▶ [Problem to solve]: Copy every line of the listing that holds the string "also".

= = = =

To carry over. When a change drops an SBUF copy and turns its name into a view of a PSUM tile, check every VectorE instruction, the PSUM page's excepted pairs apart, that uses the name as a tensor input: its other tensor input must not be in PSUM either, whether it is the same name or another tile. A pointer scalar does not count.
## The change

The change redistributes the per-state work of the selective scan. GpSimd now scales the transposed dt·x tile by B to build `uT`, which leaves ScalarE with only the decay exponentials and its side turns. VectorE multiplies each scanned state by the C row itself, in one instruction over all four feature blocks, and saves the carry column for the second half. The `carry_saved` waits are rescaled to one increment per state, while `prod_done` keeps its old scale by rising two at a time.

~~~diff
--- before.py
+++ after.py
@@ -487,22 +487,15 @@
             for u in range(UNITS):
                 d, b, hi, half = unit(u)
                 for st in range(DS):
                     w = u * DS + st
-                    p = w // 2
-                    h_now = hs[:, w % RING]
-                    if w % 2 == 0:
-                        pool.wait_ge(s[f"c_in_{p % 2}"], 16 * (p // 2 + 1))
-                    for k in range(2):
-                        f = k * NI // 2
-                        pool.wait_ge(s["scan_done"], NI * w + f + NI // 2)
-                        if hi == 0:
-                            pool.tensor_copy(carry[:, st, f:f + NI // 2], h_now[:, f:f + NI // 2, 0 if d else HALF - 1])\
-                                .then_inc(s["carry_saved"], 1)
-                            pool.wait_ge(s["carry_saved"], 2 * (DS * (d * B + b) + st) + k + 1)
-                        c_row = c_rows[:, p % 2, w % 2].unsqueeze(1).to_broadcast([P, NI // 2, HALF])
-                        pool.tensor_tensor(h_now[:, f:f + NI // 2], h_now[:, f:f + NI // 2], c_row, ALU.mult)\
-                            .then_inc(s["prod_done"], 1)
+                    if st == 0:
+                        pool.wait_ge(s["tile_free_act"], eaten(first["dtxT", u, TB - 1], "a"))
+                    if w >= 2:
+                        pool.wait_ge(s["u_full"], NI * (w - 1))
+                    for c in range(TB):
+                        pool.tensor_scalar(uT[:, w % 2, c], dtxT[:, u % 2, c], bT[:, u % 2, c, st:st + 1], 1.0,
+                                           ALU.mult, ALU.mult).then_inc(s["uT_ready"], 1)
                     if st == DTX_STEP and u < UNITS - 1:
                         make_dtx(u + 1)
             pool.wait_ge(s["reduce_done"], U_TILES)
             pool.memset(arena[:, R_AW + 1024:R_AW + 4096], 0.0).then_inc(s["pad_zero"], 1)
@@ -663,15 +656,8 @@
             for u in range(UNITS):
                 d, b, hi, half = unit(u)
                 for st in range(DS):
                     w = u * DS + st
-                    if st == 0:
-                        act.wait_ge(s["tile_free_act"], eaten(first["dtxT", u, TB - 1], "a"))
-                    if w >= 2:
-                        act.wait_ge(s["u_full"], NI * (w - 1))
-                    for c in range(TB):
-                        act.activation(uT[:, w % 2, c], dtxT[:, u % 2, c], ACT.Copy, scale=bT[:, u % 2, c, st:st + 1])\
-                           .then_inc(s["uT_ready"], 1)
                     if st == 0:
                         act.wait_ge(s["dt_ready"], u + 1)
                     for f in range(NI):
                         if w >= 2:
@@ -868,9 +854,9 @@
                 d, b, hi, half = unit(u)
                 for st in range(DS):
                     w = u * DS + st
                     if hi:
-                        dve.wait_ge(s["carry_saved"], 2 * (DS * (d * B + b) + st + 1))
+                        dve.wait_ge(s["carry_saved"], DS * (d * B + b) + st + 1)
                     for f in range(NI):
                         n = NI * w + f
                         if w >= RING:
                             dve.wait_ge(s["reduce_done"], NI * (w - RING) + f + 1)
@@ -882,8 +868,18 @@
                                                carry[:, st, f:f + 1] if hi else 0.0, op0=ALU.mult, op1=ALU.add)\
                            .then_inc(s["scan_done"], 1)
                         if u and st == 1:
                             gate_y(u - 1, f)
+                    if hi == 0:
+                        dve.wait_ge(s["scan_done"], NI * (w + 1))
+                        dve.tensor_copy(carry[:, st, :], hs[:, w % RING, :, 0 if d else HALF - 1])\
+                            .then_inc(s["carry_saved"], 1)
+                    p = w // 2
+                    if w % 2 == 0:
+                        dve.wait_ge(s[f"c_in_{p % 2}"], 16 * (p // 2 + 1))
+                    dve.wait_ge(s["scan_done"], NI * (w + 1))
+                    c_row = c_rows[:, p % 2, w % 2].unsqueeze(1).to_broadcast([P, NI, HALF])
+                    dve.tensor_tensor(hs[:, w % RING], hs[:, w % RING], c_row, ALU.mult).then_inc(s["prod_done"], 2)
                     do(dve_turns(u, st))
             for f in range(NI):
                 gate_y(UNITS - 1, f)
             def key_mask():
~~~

= = = =

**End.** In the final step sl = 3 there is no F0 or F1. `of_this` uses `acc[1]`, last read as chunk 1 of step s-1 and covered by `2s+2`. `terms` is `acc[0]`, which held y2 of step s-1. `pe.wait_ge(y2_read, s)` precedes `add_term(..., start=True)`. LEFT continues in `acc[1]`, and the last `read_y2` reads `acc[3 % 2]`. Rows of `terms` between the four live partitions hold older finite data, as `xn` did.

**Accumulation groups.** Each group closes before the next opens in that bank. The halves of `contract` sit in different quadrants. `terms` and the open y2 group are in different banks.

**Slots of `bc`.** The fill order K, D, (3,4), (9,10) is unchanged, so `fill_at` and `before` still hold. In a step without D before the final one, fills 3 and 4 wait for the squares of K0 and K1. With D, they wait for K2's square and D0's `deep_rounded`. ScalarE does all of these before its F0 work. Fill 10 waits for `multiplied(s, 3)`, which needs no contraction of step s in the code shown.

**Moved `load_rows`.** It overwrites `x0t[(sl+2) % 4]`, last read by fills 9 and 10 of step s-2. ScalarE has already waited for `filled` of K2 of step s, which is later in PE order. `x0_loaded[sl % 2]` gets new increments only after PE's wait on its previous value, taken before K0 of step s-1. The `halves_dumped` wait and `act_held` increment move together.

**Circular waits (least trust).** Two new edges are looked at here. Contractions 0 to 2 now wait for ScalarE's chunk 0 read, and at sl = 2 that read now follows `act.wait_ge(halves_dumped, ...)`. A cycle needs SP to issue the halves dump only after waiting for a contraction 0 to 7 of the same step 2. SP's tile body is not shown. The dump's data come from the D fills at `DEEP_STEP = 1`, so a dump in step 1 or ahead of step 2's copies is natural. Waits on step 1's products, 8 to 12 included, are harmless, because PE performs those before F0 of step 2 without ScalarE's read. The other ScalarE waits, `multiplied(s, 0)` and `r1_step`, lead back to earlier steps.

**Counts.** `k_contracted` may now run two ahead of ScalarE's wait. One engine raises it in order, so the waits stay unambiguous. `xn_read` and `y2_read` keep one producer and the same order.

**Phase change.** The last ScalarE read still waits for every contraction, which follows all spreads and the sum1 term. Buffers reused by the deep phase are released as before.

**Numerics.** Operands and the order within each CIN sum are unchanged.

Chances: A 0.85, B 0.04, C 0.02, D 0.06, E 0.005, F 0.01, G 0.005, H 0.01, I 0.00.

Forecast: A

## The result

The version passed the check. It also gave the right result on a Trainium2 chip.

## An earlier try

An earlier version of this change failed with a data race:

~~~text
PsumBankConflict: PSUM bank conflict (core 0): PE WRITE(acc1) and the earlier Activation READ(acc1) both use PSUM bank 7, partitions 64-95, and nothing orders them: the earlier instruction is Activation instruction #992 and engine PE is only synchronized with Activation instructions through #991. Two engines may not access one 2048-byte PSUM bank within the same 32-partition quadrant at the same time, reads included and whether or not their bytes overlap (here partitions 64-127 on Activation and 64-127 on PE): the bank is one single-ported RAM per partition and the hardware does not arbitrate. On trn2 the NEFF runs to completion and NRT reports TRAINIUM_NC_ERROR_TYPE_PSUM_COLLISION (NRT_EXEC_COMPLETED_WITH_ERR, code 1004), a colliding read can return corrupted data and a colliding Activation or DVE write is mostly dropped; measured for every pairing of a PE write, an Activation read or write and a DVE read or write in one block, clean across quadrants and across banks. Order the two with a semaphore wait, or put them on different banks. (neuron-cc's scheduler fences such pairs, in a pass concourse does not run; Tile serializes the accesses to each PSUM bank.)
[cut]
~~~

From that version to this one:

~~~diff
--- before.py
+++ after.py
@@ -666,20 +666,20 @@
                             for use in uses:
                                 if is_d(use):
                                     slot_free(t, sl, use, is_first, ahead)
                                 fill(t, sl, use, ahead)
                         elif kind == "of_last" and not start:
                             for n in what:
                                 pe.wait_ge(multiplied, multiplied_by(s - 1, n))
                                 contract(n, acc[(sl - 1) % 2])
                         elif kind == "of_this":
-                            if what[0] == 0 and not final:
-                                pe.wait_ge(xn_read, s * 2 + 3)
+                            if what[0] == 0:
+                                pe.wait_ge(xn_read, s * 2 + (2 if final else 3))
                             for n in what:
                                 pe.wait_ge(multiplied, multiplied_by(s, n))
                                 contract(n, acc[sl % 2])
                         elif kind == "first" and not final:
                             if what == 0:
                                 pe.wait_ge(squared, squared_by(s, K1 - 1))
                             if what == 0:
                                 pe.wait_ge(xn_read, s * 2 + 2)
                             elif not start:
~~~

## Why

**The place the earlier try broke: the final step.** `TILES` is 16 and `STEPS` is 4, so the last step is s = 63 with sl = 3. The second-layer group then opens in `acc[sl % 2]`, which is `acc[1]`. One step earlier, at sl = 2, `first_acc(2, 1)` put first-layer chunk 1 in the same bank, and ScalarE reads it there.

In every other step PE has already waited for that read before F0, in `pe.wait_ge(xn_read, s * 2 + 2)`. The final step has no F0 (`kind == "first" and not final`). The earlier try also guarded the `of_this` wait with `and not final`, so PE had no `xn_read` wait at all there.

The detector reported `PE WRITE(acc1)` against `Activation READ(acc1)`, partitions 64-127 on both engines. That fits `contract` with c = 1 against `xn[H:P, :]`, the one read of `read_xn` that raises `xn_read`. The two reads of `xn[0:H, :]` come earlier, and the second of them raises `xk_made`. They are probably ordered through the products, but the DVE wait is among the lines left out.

= = = =

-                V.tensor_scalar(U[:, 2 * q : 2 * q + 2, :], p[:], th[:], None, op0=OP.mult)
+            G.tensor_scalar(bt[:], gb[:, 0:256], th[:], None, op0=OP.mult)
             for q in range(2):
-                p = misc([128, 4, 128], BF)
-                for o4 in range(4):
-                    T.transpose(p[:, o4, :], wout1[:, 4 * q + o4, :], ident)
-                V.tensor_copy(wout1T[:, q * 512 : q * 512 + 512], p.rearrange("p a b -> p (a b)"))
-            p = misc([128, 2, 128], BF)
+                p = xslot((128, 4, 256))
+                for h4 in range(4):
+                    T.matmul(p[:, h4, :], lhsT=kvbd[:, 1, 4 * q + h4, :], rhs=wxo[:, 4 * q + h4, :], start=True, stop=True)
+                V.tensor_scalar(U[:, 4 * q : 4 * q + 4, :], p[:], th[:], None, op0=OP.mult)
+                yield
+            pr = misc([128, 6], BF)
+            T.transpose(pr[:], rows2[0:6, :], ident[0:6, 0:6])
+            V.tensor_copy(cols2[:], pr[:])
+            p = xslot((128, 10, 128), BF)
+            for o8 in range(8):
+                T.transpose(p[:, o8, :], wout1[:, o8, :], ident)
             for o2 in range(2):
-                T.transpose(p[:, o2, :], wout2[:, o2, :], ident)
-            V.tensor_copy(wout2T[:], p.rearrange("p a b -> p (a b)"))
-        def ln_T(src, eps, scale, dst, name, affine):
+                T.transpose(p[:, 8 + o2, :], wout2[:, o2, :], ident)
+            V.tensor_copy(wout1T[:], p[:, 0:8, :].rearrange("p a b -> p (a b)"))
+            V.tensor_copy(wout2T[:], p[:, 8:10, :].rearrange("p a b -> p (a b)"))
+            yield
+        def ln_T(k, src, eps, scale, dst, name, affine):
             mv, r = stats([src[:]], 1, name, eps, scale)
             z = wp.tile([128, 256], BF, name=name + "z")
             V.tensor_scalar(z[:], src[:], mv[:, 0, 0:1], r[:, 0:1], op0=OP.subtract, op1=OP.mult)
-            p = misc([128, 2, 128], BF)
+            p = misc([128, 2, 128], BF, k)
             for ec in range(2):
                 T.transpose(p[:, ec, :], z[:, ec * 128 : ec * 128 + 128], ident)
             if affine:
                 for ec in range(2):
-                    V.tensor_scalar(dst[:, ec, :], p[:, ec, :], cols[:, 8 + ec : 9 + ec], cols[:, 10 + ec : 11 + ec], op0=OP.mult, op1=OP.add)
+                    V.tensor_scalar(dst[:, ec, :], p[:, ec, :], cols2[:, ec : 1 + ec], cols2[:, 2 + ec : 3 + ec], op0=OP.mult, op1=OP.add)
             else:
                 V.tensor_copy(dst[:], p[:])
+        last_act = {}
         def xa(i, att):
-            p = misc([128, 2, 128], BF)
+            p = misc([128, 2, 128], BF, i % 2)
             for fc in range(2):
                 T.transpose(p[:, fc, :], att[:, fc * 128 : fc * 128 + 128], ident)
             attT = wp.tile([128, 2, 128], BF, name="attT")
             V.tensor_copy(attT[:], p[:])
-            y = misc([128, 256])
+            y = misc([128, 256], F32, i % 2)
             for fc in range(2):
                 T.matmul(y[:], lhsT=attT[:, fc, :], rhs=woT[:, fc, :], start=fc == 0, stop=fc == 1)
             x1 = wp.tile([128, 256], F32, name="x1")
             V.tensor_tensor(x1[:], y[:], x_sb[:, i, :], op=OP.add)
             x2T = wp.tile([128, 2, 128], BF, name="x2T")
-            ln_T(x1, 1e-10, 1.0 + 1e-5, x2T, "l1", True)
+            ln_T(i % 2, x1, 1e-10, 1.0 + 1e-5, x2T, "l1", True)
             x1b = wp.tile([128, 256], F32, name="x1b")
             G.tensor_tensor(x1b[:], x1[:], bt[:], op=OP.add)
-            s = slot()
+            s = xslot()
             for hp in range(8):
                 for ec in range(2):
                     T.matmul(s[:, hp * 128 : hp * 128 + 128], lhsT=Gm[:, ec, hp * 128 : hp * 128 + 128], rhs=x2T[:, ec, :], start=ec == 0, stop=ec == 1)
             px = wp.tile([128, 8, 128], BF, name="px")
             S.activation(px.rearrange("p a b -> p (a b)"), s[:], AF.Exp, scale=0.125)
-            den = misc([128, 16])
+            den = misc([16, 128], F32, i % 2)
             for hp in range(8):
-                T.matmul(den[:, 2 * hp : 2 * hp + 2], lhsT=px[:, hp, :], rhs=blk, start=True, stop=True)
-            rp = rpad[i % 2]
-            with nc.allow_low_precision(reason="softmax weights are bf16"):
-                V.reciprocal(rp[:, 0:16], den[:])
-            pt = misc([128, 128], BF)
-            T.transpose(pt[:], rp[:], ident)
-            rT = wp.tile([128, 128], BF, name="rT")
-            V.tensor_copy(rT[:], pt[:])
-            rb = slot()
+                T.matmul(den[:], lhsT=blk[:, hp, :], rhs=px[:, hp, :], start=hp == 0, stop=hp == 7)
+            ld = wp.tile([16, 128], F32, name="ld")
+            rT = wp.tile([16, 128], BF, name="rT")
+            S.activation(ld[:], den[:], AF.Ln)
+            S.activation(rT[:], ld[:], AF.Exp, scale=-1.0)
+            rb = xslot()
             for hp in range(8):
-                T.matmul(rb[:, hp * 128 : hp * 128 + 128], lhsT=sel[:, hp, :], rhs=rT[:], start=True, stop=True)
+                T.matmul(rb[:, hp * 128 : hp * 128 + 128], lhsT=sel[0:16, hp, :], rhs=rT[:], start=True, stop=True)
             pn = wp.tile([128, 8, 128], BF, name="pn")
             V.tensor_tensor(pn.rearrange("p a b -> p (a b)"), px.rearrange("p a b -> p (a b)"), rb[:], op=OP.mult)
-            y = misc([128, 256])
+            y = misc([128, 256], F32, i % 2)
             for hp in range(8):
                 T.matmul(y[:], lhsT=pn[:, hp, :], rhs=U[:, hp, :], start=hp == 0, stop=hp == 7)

= = = =

▶ [Written reply]:
The version passed the check. It also gave the right result on a Trainium2 chip.
In every other step PE has already waited for that read before F0, in `pe.wait_ge(xn_read, s * 2 + 2)`. The final step has no F0 (`kind == "first" and not final`). The earlier try also guarded the `of_this` wait with `and not final`, so PE had no `xn_read` wait at all there.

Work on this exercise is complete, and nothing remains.